Le blues de l’enseignant vu par Michel Houellebecq dans son dernier livre: « La Carte et le territoire » (Hélène est assistante à l’université de Paris-Dauphine où elle enseigne l’économie):
« Elle avait l’air détendue, heureuse, comme à chaque fois qu’elle ne devait pas aller à la faculté dans la journée – les vacances de la Toussaint venaient de commencer. L’intérêt d’Hélène pour l’économie avait beaucoup décru au fil des ans. De plus en plus, les théories qui tentaient d’expliquer les phénomènes économiques, de prévoir leurs évolutions, lui apparaissaient à peu près également inconsistantes, hasardeuses, elle était de plus en plus tentée de les assimiler à du charlatanisme pur et simple; il était même surprenant, se disait-elle parfois, qu’on attribue un prix Nobel d’économie, comme si cette discipline pouvait se prévaloir du même sérieux méthodologique, de la même rigueur intellectuelle que la chimie, ou que la physique.
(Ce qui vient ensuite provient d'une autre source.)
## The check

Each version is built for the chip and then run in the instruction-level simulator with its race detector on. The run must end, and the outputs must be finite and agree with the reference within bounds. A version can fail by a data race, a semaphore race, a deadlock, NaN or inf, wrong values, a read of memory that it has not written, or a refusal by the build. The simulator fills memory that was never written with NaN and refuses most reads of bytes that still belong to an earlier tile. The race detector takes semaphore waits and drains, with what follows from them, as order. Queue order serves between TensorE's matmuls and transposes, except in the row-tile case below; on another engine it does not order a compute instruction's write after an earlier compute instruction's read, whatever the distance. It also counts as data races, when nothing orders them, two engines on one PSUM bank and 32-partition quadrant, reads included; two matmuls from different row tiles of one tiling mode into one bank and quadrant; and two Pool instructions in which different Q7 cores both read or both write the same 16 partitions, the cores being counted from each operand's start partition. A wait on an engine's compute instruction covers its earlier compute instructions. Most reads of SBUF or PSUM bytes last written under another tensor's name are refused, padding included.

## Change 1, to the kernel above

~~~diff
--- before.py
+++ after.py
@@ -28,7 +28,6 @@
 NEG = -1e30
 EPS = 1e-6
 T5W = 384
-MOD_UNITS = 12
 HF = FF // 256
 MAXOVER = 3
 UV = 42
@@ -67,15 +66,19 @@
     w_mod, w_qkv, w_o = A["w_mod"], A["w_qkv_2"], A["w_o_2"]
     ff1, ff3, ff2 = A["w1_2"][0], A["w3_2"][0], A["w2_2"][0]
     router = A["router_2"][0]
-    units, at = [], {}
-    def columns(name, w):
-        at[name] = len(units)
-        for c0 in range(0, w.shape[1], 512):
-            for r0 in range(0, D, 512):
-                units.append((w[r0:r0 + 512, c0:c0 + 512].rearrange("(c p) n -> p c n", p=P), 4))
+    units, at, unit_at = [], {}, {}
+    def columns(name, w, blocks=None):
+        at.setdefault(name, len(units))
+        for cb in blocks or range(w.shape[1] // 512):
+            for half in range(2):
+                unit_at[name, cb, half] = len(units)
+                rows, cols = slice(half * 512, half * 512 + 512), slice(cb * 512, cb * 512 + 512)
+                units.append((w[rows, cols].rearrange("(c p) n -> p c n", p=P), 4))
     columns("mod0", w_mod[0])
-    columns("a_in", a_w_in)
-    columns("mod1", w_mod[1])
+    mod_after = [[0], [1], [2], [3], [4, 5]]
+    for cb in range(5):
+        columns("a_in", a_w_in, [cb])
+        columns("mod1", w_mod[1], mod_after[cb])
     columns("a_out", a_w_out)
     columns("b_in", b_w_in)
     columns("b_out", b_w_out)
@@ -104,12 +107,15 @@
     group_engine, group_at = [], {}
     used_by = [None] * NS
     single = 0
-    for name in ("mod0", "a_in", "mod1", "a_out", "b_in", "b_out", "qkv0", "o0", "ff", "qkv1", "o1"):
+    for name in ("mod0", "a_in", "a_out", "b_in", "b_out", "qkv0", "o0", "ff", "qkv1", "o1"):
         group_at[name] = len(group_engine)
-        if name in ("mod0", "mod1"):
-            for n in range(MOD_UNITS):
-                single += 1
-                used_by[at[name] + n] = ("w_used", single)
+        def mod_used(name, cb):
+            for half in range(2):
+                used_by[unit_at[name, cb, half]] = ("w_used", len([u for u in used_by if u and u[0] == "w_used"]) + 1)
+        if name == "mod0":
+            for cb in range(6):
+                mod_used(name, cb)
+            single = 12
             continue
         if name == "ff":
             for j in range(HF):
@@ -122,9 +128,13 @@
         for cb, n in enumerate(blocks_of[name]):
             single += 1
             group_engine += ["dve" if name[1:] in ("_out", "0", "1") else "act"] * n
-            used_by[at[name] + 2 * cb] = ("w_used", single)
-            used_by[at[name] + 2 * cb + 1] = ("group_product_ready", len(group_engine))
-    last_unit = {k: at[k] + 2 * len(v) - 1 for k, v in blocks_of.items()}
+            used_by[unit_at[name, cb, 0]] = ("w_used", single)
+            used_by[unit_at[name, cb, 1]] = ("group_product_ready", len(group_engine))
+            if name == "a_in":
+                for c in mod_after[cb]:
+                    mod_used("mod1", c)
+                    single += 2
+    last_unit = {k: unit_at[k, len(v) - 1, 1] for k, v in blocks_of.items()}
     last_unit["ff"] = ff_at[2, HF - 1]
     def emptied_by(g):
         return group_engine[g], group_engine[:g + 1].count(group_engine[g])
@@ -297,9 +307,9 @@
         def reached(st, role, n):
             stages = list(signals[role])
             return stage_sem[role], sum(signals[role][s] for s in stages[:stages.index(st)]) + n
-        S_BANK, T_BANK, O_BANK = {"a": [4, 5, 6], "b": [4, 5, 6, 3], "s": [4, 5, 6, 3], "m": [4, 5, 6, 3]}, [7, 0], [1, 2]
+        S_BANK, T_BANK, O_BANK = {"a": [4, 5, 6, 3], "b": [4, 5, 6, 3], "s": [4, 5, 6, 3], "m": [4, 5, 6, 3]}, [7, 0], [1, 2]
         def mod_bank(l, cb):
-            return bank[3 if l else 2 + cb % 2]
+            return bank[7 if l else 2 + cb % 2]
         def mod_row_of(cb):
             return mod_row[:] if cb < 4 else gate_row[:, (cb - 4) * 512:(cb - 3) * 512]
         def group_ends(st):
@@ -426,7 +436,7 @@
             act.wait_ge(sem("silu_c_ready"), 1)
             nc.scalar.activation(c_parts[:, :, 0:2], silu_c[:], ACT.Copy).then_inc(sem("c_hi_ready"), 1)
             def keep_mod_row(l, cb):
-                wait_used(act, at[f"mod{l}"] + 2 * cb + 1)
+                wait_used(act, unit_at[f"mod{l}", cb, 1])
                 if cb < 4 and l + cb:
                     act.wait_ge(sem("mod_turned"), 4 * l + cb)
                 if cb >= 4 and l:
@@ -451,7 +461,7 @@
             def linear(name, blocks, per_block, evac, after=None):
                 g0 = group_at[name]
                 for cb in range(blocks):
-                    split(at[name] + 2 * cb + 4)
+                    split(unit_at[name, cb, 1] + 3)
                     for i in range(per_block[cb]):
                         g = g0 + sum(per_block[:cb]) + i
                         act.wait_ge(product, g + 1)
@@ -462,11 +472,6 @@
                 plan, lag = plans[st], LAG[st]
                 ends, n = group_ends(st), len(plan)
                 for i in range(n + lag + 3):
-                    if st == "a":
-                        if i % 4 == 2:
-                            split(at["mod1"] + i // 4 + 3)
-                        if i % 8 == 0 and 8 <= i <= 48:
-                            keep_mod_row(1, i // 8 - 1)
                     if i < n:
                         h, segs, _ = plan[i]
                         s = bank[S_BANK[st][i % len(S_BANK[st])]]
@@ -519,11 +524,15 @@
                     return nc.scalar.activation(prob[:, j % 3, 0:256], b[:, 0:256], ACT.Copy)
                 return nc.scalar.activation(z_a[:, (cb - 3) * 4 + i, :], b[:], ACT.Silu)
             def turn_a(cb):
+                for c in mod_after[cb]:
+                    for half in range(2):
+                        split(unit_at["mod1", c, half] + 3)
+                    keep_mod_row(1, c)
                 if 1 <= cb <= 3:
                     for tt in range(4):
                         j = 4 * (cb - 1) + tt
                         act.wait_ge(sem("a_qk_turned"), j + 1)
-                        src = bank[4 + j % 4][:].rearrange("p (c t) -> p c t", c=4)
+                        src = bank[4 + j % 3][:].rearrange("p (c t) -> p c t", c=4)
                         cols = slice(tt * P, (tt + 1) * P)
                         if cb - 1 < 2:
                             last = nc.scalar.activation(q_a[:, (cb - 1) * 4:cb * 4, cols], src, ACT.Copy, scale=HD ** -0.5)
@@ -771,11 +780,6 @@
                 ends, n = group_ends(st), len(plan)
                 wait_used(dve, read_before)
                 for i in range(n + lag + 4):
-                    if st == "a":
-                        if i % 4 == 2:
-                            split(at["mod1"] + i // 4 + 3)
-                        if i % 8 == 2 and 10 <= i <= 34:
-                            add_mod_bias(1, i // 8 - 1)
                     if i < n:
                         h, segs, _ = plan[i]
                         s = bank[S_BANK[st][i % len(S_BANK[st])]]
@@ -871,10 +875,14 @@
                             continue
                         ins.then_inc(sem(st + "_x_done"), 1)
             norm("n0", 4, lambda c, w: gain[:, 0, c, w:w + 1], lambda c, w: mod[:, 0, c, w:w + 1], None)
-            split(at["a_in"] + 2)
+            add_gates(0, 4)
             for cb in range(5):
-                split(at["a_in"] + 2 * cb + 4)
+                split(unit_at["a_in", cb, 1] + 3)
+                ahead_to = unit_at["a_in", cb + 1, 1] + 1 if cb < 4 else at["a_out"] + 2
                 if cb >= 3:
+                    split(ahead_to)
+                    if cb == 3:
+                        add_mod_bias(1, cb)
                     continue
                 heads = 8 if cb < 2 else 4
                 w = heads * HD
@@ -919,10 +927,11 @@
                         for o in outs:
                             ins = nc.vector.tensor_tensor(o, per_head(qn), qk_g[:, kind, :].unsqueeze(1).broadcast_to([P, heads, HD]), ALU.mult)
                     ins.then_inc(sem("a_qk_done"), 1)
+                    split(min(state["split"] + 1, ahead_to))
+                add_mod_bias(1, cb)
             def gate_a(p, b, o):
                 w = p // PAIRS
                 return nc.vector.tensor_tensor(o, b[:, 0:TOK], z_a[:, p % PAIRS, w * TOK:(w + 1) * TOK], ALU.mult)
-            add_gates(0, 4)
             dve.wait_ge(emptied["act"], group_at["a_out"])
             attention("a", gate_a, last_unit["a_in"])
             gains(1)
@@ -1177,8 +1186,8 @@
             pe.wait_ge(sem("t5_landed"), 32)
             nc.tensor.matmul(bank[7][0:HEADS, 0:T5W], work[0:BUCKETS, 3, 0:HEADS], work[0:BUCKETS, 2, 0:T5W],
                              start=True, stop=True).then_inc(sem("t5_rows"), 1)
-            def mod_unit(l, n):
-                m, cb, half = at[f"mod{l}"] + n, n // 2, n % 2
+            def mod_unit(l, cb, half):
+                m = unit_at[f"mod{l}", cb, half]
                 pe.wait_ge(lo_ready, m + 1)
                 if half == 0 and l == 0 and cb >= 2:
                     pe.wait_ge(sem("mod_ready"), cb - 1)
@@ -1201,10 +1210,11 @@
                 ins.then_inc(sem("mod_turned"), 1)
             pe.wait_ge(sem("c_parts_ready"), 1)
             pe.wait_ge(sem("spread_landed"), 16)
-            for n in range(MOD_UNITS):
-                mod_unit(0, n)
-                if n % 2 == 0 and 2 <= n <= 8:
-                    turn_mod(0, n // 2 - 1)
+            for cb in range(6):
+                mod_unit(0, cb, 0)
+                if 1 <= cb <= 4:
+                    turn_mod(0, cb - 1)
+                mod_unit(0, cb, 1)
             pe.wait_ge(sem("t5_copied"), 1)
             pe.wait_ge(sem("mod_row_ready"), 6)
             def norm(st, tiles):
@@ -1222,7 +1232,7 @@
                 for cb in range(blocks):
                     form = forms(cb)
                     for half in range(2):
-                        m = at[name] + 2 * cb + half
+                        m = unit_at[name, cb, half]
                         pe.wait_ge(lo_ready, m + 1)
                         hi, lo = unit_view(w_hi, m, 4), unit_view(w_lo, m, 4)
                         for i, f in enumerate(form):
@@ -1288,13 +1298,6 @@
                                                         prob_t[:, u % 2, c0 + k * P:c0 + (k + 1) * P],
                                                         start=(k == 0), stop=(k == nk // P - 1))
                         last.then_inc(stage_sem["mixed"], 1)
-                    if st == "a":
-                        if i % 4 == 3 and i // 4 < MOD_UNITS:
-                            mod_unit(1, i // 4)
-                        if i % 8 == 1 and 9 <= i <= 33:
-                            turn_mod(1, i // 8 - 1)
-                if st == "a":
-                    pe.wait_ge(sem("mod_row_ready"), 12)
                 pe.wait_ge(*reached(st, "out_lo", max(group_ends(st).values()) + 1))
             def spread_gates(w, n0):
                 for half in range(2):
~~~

Son intérêt pour l’enseignement, lui aussi, avait beaucoup décru. Dans l’ensemble les jeunes ne l’intéressaient plus tellement, ses étudiants étaient d’un niveau intellectuel effroyablement bas, on pouvait même se demander, parfois, ce qui les avait poussés à entreprendre des études. La seule réponse, au fond d’elle-même elle le savait, était qu’ils voulaient gagner de l’argent, le plus d’argent possible; malgré quelques engouements humanitaires de courte durée, c’était la seule chose qui les animait réellement. Sa vie professionnelle pouvait en somme se résumer au fait d’enseigner des absurdités contradictoires à des crétins arrivistes, même si elle évitait de se le formuler en termes aussi nets. Elle avait prévu de prendre une retraite anticipée… »
Illustration: origine inconnue
Pourtant une réflexion approfondie sur l’influence prépondérente des milieux boursiers sur l’ensemble de l’économie des nations ne serait peut-être pas du luxe, qu’en pensez-vous?